UTC Cron, No Per-Automation Timezone

The tz argument passed to boss.schedule is hard-coded to 'UTC'. The Automation Prisma model has no timezone column. There is nowhere for a per-automation timezone to live.


The product surface today asks the user to think in UTC. A São Paulo user who wants "every weekday at 9am local" must pre-convert their cron — and that conversion drifts twice a year on DST transitions, because UTC does not observe DST and São Paulo, when its government decides to, does. The same cron expression that fires at 9am local in March can fire at 8am local in November.


This is a known limitation, not a subtle bug. Adding a per-automation timezone is a timezone String column on the model and one extra argument threaded into scheduleAutomation. The mechanism is in place; the schema and the surface area are not.

What's Honest About This Design Today

The two-queue split earns its complexity. It keeps cron ticks responsive under long LLM calls, lets each queue carry the retry and heartbeat policy its workload actually needs, and keeps a non-idempotent chat from being silently re-run. The mechanism is small — one schedule call, one re-read, one boss.send — and the invariants it enforces are real.

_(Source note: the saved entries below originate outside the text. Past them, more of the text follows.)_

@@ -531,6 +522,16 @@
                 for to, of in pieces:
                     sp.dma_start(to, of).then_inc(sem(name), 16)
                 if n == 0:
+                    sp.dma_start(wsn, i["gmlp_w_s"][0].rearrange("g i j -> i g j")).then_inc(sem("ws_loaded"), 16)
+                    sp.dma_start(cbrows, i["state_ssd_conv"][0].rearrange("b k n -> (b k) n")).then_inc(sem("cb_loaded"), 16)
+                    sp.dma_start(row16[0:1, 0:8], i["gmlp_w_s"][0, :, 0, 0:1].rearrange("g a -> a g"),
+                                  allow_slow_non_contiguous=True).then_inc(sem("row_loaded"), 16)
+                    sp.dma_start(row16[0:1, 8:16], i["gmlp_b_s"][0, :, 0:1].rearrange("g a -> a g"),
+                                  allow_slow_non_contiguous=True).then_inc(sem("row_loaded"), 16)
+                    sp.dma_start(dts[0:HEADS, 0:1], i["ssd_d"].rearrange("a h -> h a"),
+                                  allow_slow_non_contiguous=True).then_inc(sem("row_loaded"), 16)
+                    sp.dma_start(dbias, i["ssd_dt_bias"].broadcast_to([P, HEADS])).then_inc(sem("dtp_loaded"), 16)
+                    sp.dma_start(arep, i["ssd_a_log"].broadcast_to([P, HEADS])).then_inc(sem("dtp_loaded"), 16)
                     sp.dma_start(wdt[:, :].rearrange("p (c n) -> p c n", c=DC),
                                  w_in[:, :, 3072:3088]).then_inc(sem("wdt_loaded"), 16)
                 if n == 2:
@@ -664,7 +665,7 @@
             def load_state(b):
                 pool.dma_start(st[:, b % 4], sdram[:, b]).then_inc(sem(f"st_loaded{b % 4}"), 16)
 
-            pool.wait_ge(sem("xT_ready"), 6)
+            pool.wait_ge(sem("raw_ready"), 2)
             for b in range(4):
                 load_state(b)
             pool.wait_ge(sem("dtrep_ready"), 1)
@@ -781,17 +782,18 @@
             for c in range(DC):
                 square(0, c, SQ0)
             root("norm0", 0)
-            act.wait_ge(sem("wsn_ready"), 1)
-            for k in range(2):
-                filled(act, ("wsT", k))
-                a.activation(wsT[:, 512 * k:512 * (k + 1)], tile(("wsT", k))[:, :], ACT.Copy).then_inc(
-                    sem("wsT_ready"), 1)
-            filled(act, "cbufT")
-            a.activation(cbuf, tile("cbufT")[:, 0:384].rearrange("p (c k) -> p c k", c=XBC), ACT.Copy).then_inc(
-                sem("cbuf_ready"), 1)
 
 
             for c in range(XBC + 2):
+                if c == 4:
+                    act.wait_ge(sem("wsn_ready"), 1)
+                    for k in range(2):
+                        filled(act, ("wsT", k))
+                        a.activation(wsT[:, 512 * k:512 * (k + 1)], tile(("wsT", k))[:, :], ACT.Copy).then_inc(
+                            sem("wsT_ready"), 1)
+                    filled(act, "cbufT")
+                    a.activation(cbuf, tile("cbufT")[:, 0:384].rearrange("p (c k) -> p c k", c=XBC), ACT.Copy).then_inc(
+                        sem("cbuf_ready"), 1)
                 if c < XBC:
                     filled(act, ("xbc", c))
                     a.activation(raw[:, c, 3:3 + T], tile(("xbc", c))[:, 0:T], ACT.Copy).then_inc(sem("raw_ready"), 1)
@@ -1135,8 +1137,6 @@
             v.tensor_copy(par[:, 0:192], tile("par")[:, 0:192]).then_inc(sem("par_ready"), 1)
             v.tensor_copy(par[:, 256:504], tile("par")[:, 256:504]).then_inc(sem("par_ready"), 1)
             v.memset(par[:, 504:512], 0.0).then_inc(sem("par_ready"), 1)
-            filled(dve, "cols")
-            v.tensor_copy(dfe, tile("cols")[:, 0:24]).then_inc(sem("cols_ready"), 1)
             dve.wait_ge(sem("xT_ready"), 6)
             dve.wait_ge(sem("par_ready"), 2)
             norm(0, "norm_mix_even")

What the design does not do today is just as worth saying. There is no boot-time reconciliation between Automation rows and pg-boss schedule rows, so a crashed PATCH can leave an automation that looks live but never fires. Singleton drops are not surfaced anywhere the user can see, so an over-tight cron under-delivers in silence. There is no per-automation timezone, so DST quietly shifts schedules for users outside UTC. There is no dry-run or "next 5 fire times" preview, even though the cron parser used at validation time would make it a small change.


Each of those gaps has a specific code path that would need to change. Naming them is the honest version of "the design is good." The design is good for the cases it was built for; the cases it does not yet cover are knowable, and they are the next things to build.